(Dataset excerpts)
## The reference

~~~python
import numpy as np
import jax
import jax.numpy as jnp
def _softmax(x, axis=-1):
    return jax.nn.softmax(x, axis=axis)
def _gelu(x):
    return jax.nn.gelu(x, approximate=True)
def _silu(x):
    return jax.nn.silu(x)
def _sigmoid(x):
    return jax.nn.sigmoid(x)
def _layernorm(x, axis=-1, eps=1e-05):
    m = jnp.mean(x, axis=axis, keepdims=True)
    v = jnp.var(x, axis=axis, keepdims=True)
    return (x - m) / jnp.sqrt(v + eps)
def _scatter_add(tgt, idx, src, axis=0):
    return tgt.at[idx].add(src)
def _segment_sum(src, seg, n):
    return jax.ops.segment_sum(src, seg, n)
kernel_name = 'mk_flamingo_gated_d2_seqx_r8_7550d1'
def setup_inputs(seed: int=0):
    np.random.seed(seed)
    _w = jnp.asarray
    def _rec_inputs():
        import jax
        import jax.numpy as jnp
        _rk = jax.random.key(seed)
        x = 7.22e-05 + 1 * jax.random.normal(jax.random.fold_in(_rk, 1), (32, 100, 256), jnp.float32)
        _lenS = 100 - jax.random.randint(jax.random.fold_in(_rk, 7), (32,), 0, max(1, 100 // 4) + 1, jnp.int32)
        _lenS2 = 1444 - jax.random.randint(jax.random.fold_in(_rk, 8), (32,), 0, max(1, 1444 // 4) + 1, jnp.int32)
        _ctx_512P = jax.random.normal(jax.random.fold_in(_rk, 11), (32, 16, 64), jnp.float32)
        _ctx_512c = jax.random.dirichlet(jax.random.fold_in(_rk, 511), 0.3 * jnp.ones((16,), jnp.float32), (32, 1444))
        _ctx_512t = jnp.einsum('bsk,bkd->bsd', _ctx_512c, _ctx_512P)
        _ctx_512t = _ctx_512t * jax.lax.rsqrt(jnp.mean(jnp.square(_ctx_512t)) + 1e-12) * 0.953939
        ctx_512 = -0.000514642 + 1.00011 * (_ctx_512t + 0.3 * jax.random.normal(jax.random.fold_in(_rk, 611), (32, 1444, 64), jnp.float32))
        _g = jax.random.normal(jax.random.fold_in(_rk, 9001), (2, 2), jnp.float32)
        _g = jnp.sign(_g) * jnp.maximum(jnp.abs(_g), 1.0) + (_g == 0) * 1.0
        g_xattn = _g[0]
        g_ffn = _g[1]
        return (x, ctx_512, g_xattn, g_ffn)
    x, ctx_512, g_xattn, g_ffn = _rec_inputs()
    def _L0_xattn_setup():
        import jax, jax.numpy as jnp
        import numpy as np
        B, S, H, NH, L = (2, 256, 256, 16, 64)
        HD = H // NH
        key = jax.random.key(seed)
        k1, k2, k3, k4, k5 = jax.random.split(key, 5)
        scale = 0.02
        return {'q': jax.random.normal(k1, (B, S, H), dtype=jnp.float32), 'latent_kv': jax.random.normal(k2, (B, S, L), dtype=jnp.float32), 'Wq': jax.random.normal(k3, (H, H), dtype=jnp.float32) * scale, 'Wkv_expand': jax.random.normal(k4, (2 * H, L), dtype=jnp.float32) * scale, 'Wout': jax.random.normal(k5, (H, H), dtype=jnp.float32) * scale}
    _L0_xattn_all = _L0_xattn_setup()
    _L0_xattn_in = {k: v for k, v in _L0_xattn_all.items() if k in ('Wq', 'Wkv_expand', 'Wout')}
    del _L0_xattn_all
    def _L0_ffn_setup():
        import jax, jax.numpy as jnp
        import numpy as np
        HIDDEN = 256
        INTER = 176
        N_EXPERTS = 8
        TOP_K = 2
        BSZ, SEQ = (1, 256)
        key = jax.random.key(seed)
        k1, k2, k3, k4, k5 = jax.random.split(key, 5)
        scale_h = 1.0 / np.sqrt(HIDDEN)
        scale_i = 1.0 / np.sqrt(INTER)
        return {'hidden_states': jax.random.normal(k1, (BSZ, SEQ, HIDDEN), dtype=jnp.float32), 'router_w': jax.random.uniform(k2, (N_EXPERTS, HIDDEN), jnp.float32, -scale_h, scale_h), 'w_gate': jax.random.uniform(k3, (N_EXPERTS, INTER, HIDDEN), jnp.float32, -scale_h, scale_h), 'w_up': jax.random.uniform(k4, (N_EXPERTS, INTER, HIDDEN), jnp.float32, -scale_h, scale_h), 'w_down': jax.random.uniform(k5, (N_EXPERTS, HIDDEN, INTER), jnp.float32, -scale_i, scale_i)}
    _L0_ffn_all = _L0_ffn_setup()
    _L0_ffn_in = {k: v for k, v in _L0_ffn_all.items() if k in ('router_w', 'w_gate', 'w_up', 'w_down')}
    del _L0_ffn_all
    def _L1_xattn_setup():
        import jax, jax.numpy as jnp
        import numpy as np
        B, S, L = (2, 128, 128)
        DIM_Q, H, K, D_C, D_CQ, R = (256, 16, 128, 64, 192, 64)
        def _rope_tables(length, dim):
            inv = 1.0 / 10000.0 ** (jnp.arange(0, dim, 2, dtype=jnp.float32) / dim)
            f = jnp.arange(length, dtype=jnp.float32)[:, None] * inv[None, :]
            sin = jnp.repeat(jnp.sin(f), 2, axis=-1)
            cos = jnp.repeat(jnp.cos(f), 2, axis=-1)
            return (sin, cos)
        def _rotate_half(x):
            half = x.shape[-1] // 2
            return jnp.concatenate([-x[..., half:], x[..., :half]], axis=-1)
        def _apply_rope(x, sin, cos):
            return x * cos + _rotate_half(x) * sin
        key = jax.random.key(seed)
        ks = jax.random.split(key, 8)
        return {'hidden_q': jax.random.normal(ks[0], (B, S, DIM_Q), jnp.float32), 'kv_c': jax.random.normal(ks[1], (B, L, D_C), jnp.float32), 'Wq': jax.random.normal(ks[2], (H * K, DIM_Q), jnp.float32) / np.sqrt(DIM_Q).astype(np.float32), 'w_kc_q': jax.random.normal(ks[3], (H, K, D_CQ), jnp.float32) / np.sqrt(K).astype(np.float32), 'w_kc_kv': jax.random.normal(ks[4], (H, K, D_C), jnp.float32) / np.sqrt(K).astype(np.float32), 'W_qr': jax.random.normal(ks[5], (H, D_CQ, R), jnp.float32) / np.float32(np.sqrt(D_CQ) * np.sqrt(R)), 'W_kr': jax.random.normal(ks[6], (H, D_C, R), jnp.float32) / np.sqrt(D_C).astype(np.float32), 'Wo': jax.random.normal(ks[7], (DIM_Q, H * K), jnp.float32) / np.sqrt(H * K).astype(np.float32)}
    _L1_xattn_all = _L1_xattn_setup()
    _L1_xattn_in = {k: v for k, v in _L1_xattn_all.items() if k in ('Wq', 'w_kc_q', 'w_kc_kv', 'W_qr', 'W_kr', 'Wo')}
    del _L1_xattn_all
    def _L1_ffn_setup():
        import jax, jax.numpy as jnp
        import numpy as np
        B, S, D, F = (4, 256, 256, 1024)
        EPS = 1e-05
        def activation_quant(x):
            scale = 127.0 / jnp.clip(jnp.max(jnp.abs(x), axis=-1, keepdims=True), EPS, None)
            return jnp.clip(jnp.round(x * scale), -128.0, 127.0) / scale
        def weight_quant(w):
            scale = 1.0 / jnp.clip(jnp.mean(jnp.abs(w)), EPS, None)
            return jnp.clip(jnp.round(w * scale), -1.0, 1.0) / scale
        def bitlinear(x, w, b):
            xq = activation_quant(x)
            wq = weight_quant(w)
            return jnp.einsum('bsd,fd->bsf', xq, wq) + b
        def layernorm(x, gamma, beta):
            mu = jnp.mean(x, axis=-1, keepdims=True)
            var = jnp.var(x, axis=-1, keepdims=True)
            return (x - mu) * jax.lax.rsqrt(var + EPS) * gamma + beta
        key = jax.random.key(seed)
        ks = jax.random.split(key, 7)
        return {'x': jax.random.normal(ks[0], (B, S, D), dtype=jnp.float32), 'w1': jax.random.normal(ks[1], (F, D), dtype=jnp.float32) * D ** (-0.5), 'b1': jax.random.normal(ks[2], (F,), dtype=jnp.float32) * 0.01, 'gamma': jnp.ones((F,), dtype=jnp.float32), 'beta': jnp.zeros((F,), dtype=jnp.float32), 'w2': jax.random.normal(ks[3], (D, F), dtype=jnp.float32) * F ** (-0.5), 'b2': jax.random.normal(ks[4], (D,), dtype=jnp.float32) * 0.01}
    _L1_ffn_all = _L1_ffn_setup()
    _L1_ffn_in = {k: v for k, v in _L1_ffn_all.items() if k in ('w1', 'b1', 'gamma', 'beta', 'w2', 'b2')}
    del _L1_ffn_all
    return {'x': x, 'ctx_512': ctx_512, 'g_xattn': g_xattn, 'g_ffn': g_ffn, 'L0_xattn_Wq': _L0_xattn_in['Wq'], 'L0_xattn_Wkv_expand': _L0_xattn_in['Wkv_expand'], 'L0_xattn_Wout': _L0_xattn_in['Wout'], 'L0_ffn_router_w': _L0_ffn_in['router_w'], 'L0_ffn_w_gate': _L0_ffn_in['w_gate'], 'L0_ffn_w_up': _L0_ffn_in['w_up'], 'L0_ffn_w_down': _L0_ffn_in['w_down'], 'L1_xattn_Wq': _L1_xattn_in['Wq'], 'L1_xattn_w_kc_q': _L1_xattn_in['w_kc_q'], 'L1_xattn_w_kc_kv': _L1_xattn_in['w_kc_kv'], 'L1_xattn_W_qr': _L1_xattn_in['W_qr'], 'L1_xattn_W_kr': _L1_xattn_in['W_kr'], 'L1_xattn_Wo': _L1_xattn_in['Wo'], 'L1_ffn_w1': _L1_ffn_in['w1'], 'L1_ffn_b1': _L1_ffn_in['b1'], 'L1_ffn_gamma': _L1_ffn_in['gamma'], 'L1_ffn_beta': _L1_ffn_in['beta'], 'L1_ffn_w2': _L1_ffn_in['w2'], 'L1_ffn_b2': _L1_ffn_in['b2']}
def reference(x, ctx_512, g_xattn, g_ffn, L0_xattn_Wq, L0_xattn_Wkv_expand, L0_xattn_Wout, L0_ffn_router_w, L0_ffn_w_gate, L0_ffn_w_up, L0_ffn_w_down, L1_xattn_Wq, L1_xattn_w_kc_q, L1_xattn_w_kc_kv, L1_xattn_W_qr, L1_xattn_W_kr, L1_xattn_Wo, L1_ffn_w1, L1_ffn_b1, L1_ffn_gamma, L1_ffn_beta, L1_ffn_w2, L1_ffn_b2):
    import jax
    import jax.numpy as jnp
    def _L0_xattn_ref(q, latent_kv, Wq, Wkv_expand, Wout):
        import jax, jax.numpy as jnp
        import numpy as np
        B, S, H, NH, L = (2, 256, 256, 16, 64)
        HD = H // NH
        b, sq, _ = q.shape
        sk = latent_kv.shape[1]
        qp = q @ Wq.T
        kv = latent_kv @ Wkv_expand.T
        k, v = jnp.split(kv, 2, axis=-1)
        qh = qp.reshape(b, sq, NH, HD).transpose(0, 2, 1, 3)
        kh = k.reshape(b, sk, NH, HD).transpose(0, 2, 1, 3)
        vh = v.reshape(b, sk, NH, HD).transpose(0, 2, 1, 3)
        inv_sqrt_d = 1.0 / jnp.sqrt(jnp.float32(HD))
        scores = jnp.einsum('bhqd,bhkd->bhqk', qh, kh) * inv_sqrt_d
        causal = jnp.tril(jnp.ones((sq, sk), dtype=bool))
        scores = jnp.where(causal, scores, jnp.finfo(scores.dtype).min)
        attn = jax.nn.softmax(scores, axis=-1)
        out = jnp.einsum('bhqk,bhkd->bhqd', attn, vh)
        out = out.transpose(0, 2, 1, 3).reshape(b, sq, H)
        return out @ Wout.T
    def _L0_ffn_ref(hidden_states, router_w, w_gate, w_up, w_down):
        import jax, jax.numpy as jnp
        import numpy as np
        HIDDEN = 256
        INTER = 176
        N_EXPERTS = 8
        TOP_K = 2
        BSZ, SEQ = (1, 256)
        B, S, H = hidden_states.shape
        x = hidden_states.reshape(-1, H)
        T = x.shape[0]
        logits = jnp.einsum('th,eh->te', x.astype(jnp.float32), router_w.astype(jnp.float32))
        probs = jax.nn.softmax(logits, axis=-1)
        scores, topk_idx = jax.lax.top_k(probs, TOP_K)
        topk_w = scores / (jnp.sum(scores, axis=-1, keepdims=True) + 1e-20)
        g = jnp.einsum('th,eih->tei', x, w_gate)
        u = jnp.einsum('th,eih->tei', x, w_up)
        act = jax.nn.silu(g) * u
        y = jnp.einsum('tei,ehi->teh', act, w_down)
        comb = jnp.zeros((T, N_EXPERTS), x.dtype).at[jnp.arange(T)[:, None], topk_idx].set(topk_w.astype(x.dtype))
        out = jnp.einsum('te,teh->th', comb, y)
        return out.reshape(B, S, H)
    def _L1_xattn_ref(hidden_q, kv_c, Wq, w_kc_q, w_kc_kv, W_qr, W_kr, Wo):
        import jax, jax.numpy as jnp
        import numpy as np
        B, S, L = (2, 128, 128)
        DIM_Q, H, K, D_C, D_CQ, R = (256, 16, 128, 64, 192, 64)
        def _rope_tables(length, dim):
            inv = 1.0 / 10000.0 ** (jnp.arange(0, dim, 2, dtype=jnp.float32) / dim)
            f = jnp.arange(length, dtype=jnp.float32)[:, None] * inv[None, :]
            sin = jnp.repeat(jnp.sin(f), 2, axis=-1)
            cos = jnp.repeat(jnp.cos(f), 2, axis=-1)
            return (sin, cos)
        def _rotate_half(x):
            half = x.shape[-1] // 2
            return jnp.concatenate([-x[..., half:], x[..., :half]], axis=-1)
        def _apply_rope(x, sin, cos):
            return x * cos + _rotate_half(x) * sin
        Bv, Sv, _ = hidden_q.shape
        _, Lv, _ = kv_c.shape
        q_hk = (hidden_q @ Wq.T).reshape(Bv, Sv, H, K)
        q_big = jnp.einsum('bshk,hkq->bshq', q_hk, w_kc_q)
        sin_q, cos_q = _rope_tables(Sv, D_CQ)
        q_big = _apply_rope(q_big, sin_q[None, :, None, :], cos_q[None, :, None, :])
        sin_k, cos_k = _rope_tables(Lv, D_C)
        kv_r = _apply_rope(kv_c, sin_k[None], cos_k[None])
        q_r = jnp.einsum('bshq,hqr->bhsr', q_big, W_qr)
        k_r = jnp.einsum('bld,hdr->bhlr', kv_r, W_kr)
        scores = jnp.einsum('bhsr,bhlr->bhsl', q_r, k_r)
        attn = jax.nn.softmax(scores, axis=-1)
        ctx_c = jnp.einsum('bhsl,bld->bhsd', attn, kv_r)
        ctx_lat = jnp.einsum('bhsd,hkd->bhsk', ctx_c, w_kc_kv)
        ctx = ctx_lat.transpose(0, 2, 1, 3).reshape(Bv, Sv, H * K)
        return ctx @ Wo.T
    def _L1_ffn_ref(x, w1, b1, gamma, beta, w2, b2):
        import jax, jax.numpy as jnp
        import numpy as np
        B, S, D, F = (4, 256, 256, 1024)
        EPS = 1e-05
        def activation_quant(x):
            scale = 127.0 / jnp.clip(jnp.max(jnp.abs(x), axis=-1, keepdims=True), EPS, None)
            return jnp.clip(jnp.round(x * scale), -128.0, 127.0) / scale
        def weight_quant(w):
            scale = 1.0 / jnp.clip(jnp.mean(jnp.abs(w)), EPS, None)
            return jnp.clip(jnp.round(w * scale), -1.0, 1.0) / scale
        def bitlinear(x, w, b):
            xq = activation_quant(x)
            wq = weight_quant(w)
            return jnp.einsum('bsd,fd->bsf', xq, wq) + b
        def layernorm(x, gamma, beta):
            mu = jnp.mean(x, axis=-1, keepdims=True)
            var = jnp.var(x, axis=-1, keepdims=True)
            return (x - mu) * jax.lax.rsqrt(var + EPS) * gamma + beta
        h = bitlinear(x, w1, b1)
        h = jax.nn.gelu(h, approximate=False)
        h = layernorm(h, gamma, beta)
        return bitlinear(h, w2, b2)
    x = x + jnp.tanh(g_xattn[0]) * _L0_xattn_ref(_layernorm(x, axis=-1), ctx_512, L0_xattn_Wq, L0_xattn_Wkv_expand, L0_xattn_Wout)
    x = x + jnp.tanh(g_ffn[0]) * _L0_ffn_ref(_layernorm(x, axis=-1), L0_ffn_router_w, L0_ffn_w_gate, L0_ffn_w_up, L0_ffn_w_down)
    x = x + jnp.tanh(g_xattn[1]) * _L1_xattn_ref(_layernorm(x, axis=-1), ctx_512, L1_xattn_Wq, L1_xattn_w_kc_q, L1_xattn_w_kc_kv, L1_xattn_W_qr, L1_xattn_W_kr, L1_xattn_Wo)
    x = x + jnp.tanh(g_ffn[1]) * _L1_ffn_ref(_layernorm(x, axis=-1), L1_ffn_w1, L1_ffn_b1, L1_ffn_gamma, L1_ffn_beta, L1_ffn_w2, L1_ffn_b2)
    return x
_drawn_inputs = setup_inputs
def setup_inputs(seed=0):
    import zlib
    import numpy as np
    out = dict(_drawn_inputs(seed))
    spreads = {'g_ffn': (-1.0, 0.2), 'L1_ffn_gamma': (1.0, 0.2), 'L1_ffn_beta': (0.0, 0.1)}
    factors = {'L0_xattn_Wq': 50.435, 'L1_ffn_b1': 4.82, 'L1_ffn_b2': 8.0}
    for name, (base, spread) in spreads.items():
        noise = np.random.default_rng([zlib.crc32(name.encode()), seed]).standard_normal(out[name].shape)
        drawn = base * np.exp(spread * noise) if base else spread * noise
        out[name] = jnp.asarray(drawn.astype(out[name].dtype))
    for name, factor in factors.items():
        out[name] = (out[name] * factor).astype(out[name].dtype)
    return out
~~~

WORK TO COMPLETE: Word for word, restate the lines above from the line containing "jax.random.normal(ks[2], (H *" through the line containing "ks = jax.random.split(key, 7)", with both included and nothing else.

SOLUTION:
        return {'hidden_q': jax.random.normal(ks[0], (B, S, DIM_Q), jnp.float32), 'kv_c': jax.random.normal(ks[1], (B, L, D_C), jnp.float32), 'Wq': jax.random.normal(ks[2], (H * K, DIM_Q), jnp.float32) / np.sqrt(DIM_Q).astype(np.float32), 'w_kc_q': jax.random.normal(ks[3], (H, K, D_CQ), jnp.float32) / np.sqrt(K).astype(np.float32), 'w_kc_kv': jax.random.normal(ks[4], (H, K, D_C), jnp.float32) / np.sqrt(K).astype(np.float32), 'W_qr': jax.random.normal(ks[5], (H, D_CQ, R), jnp.float32) / np.float32(np.sqrt(D_CQ) * np.sqrt(R)), 'W_kr': jax.random.normal(ks[6], (H, D_C, R), jnp.float32) / np.sqrt(D_C).astype(np.float32), 'Wo': jax.random.normal(ks[7], (DIM_Q, H * K), jnp.float32) / np.sqrt(H * K).astype(np.float32)}
    _L1_xattn_all = _L1_xattn_setup()
    _L1_xattn_in = {k: v for k, v in _L1_xattn_all.items() if k in ('Wq', 'w_kc_q', 'w_kc_kv', 'W_qr', 'W_kr', 'Wo')}
    del _L1_xattn_all
    def _L1_ffn_setup():
        import jax, jax.numpy as jnp
        import numpy as np
        B, S, D, F = (4, 256, 256, 1024)
        EPS = 1e-05
        def activation_quant(x):
            scale = 127.0 / jnp.clip(jnp.max(jnp.abs(x), axis=-1, keepdims=True), EPS, None)
            return jnp.clip(jnp.round(x * scale), -128.0, 127.0) / scale
        def weight_quant(w):
            scale = 1.0 / jnp.clip(jnp.mean(jnp.abs(w)), EPS, None)
            return jnp.clip(jnp.round(w * scale), -1.0, 1.0) / scale
        def bitlinear(x, w, b):
            xq = activation_quant(x)
            wq = weight_quant(w)
            return jnp.einsum('bsd,fd->bsf', xq, wq) + b
        def layernorm(x, gamma, beta):
            mu = jnp.mean(x, axis=-1, keepdims=True)
            var = jnp.var(x, axis=-1, keepdims=True)
            return (x - mu) * jax.lax.rsqrt(var + EPS) * gamma + beta
        key = jax.random.key(seed)
        ks = jax.random.split(key, 7)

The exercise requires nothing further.